Records from a data collection
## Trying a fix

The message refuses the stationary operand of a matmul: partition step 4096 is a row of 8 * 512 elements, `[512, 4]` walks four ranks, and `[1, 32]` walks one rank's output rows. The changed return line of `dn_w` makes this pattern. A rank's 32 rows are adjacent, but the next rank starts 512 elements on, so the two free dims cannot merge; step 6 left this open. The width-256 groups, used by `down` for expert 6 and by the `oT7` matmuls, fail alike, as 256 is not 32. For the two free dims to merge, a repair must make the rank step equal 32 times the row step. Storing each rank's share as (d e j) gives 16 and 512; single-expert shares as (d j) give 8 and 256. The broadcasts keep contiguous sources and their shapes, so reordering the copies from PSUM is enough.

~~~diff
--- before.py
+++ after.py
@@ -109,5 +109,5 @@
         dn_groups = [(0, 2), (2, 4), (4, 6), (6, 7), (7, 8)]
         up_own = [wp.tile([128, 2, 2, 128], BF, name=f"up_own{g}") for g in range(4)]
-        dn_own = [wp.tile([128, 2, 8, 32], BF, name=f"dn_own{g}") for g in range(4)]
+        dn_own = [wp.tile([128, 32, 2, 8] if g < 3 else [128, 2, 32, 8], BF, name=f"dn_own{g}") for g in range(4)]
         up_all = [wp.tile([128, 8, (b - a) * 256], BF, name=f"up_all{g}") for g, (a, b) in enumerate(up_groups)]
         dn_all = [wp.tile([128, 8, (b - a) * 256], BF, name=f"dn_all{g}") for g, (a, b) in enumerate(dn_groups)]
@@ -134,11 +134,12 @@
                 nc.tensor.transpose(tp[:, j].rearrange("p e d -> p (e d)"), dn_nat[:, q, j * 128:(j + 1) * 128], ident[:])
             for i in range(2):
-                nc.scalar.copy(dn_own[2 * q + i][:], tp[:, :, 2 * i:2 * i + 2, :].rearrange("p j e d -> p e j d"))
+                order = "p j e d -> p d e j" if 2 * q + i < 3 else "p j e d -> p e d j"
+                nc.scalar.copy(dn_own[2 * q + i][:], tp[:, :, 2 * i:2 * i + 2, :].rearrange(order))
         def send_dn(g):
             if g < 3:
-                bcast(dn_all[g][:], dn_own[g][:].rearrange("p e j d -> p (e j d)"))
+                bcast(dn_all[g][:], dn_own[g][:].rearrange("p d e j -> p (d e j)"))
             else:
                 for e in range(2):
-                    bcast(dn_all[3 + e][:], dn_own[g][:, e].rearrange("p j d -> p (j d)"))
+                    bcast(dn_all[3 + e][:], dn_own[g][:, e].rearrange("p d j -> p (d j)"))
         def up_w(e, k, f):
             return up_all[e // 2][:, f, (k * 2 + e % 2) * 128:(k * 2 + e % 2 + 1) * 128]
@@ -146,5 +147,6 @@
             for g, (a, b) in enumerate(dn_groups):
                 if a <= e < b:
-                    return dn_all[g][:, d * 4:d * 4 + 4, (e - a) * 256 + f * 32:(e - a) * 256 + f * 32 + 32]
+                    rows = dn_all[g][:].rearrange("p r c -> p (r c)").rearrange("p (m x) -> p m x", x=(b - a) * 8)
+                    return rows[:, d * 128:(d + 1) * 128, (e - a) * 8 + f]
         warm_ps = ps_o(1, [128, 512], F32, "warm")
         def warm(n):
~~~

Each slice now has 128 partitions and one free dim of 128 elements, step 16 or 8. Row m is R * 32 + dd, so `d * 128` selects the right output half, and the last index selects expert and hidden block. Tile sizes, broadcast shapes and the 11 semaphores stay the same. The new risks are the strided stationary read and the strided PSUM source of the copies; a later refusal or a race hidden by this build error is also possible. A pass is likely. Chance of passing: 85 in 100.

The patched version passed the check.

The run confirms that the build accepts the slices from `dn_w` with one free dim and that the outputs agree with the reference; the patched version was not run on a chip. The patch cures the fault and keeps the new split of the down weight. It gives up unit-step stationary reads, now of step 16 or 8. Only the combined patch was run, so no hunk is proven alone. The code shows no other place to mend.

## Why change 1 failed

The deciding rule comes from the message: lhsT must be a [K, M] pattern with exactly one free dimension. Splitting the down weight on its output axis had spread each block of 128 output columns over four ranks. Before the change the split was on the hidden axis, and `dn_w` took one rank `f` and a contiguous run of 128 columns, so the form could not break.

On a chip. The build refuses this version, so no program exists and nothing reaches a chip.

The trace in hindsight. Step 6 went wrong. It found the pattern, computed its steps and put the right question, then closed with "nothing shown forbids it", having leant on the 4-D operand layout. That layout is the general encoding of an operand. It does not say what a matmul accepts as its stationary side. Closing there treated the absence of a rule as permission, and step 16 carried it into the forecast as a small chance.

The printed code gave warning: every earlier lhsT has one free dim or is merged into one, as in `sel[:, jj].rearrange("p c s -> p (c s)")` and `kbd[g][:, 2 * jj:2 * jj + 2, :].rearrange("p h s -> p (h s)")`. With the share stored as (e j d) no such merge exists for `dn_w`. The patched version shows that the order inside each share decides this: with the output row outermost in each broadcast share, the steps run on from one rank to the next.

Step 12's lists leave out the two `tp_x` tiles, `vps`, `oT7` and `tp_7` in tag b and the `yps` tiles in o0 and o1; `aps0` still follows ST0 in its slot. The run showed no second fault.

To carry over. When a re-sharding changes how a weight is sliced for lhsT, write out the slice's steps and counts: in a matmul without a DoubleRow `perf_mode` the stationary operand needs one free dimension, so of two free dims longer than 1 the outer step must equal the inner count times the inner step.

**Task details:**
Tally each line in the data that holds the word "bcast"; write only the total.

**Answer box:**
4